You'll be able to watch out :
- which browsers are used when people visits your Web.
- where are they coming from and where do they access your Web.
- which words people are using in search engine to reach your pages.
- deleted pages people are asking for or bad links in your HTML pages.
Two optional scripts will allow you to understand
HOW people are visiting your Web and HOW to optimize your HTML pages.
- Agent, referer and error log
- Session and Documents structures
Cron-agent.pl
|
Purpose
|
Agent log stats
Compute browsers/OS stats.
|
Frequency
|
None. You can run the script when you want. I run it once every week or sometimes daily.
|
Time taken
|
From a few seconds to one or two minutes depending of the size of the log file.
|
Options
|
-a | show all browser |
-b | re-initialize everything |
-c <file> | load configuration file |
-d <number> | number of days to scan (Extended NCSA logfile only) |
-g <graphics> | different graphic option available |
-l <language> | select language output |
-i | input logfile |
-f | scan only HTML files (Extended NCSA logfile only) |
-x | display default values for flag options |
-t <toplist> | display only toplist browsers |
-z | use compressed logfiles |
-v | display version |
|
How it works
|
It scan the logfile to extract the most commonly used browser and operating system.
|
Notes
|
Graphic is only produced with a combined logfile (Extended Common Logfile or Extended IIS format). It
show you browsers version versus time. For each browser, you can watch
percentage of each version. |
Cron-refer.pl
|
Purpose
|
Referer log stats
Compute the pages where come most people.

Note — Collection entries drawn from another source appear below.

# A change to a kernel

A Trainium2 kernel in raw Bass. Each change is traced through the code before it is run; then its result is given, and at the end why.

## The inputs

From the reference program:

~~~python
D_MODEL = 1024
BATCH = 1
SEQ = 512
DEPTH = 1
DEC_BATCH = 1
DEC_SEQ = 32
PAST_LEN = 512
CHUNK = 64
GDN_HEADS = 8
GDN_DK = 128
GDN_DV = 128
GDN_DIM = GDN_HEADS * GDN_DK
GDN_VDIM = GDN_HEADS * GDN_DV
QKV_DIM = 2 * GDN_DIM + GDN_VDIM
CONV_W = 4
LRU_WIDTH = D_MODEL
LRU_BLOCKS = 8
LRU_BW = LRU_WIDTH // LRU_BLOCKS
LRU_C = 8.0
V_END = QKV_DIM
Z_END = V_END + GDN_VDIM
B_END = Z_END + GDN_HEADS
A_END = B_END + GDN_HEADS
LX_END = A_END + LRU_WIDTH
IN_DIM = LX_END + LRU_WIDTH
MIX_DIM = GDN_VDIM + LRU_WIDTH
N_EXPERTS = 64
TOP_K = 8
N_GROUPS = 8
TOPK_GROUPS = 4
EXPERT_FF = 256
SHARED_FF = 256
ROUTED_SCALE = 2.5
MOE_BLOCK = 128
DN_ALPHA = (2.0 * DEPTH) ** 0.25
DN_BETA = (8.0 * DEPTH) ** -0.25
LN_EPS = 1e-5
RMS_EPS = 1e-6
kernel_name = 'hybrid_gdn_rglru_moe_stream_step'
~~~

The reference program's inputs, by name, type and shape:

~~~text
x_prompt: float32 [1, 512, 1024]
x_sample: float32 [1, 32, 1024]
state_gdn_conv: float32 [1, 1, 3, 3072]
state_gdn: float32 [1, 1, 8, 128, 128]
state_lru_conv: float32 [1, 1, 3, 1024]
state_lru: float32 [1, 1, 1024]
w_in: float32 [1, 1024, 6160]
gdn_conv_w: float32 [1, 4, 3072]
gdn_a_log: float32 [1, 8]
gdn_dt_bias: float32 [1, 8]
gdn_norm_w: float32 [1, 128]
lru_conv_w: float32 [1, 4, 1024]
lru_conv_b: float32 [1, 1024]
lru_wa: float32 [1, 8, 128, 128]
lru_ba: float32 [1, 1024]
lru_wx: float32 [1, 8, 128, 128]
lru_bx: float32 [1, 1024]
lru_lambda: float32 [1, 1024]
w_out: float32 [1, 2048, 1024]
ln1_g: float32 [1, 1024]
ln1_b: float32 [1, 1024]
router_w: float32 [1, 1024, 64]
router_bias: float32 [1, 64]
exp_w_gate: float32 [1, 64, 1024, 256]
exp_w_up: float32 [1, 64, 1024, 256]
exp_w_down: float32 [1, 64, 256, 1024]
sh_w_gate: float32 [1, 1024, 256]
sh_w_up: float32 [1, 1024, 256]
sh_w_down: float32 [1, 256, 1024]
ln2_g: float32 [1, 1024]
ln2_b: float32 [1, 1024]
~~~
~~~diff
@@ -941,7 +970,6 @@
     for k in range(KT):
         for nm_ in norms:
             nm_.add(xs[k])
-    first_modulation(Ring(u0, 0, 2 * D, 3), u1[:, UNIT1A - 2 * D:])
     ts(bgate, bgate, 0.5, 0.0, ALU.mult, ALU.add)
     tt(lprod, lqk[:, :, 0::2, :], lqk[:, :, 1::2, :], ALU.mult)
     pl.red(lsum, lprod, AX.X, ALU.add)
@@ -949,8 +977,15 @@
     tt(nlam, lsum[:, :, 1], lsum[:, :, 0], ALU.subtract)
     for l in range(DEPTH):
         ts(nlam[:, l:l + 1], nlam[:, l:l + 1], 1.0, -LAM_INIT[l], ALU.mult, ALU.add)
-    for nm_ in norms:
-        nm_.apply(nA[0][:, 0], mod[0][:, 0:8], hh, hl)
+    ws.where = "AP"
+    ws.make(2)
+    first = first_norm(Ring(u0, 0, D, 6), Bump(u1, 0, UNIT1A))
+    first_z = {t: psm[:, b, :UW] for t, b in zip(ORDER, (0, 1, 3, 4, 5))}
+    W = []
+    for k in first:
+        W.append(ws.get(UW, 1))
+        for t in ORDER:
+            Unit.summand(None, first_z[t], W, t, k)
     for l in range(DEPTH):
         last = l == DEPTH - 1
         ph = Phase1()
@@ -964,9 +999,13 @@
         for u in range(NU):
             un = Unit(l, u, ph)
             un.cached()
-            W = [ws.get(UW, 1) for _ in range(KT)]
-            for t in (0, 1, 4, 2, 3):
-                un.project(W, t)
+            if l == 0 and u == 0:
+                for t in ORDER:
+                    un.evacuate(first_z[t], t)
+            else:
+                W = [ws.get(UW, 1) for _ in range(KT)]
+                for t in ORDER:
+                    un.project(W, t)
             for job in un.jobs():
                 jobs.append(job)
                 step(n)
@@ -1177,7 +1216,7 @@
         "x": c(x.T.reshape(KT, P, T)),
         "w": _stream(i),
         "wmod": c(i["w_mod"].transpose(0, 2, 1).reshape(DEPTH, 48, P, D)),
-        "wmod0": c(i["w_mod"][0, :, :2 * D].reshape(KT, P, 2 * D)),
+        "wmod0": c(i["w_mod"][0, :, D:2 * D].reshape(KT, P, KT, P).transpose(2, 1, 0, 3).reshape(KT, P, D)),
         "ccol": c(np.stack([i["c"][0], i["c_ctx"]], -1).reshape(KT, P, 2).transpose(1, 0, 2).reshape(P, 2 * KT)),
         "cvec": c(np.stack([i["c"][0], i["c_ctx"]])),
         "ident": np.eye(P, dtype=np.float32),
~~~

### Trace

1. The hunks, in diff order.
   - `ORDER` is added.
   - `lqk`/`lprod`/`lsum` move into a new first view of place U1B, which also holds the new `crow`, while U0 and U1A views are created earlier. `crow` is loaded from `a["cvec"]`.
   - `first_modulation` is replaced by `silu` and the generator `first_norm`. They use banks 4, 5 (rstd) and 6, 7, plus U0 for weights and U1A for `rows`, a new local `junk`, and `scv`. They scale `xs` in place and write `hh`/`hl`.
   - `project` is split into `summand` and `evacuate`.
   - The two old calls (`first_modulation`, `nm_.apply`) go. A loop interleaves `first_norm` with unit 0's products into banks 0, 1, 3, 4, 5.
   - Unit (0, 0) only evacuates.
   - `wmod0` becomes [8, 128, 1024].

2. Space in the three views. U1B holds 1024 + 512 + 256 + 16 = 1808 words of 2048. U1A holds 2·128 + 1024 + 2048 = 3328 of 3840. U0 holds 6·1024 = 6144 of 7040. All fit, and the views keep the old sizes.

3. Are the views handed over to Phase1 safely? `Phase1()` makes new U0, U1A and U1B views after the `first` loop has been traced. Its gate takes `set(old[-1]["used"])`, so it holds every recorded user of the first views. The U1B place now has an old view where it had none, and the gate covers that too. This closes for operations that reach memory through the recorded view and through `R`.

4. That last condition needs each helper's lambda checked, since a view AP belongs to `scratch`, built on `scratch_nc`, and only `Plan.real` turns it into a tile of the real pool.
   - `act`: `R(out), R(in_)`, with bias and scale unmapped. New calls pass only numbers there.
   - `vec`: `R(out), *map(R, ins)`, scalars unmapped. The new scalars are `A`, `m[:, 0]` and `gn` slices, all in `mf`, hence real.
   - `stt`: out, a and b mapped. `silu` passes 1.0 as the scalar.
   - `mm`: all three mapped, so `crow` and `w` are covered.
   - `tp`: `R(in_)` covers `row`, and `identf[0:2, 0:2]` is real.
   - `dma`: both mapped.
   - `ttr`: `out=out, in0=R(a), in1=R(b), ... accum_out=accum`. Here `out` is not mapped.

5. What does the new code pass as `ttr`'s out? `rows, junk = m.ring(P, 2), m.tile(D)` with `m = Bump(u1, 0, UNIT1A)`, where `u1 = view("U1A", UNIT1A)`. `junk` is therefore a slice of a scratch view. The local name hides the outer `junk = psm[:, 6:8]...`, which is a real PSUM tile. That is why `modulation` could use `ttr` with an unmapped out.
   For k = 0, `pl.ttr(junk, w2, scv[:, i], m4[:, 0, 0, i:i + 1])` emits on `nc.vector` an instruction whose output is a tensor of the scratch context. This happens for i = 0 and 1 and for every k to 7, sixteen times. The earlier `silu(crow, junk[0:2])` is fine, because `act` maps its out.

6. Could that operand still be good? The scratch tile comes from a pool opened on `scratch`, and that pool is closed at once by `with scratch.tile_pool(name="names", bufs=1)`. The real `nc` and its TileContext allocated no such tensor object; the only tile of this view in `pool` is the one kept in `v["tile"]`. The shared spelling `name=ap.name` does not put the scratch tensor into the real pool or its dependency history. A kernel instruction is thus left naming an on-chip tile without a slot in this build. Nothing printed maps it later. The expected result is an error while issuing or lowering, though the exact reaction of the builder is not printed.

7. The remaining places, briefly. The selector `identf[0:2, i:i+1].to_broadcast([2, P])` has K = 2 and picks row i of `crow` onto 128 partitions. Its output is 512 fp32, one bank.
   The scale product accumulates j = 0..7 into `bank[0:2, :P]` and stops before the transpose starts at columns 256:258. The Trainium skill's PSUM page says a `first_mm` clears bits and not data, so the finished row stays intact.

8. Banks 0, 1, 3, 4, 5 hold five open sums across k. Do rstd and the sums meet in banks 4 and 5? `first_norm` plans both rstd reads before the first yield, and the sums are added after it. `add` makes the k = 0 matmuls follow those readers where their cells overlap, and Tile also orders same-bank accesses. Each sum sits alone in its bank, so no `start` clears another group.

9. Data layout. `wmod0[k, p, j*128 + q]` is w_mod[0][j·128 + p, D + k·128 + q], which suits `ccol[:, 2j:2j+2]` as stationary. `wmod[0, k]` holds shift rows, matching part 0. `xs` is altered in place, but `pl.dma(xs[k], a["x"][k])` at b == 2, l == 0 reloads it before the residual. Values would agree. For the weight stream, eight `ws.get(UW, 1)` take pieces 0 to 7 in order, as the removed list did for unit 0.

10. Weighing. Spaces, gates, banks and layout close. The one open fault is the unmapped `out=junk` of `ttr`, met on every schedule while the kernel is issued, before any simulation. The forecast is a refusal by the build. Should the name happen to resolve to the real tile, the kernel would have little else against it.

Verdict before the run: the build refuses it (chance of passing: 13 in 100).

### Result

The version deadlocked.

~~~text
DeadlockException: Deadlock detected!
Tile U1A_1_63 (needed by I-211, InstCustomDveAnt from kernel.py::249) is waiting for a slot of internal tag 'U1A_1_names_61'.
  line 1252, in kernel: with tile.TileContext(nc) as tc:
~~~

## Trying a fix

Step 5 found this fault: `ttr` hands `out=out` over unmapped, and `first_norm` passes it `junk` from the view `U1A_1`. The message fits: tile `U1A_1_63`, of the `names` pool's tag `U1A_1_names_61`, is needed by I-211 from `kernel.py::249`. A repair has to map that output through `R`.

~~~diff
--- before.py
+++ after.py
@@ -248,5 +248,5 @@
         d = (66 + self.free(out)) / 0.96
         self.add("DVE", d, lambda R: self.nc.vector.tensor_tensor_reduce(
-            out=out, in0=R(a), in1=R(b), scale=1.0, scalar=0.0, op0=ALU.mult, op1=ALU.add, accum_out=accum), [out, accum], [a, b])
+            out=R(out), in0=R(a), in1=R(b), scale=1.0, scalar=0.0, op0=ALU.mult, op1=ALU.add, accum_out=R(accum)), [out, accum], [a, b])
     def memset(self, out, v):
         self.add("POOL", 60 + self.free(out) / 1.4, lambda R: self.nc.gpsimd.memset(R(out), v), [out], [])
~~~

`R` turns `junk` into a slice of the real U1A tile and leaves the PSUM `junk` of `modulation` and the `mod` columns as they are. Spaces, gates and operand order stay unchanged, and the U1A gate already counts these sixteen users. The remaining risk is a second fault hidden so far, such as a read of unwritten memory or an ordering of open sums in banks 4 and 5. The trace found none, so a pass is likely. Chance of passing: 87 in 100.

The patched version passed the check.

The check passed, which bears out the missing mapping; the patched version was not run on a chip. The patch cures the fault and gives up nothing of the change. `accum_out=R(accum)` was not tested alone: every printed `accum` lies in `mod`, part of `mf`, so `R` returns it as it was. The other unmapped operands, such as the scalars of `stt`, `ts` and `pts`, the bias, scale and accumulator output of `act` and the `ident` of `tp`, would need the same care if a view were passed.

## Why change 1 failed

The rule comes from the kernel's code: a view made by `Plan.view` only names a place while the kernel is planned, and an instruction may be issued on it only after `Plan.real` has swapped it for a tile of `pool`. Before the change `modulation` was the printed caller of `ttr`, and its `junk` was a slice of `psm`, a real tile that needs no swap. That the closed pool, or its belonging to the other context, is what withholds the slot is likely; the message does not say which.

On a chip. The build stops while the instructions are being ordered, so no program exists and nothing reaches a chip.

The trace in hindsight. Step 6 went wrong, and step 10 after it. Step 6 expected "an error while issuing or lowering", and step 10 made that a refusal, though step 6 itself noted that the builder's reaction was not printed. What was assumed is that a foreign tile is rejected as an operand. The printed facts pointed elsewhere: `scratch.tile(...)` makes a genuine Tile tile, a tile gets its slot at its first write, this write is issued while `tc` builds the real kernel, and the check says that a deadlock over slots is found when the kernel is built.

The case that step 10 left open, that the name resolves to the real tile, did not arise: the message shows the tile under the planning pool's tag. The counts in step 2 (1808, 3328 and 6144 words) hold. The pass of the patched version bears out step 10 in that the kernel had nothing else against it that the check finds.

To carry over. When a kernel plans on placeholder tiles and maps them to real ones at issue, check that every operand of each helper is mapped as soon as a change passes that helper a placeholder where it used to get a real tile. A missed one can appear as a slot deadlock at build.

It could be very useful to know which sites have a link to your web site.
|
Frequency
|
None. You can run the script when you want. I run it once every week.
|
Time taken
|
From a few seconds to one or two minutes depending of the size of the log file.
|
Options
|
-b | re-initialize everything |
-c <file> | load configuration file |
-l <language> | select language output |
-i <file> | input agent logfile |
-f | local references include |
-p <page> | referer for this page |
-t <toplist> | display only toplist files |
-x | display default values for flag options |
-z | use compressed logfile |
-v | display version |
|
How it works
|
It scan the logfile to extract where come people
accessing your pages. It output the most frequent sites and pages
where people come from and where they arrived in your site. Also the most
common words used in search engine are computed.
|
Notes
|
View how your site have been referenced across the Web and how to improve it
with selected words in your html code.
|
Cron-error.pl
|
Purpose
|
Error log stats
It display the most common error from your web server.
A list of error due to files not found is produced also to check
if the files are really missing.
|
Frequency
|
None. You can run the script when you want. I run it once every week.
|
Time taken
|
From a few seconds to one or two minutes depending of the size of the error log file.
|
Options
|
-r <tildealias> | substitue ~ by the path alias |
-b | re-initialize everything |
-c <file> | load configuration file |
-i <file> | input error logfile |
-d <number> | number of days to scan |
-j <date> | stats for this date only |
-g <graphics> | select graphics output |
-l <language> | select language output |
-f | 'file does not exist', HTML files only |
-q <tri> | 'file does not exist', matching string only |
-k | 'file does not exist', show referer page |
-s <threshold> | display threshold for 'file not found' |
-t <toplist> | display only toplist most found errors |
-x | display default values for flag options |
-z | use compressed logfile |
-v | display version |
|
How it works
|
It scan the error log file to extract the most common error server.
It output also the documents your server is unable to futfill.
|
Notes
|
You can add in the code other error message produced by your server.
But be sure, your error message you'll add is not a part of another one.
Graphic is produced showing you the error versus time.
The page where come the missing file is also printed.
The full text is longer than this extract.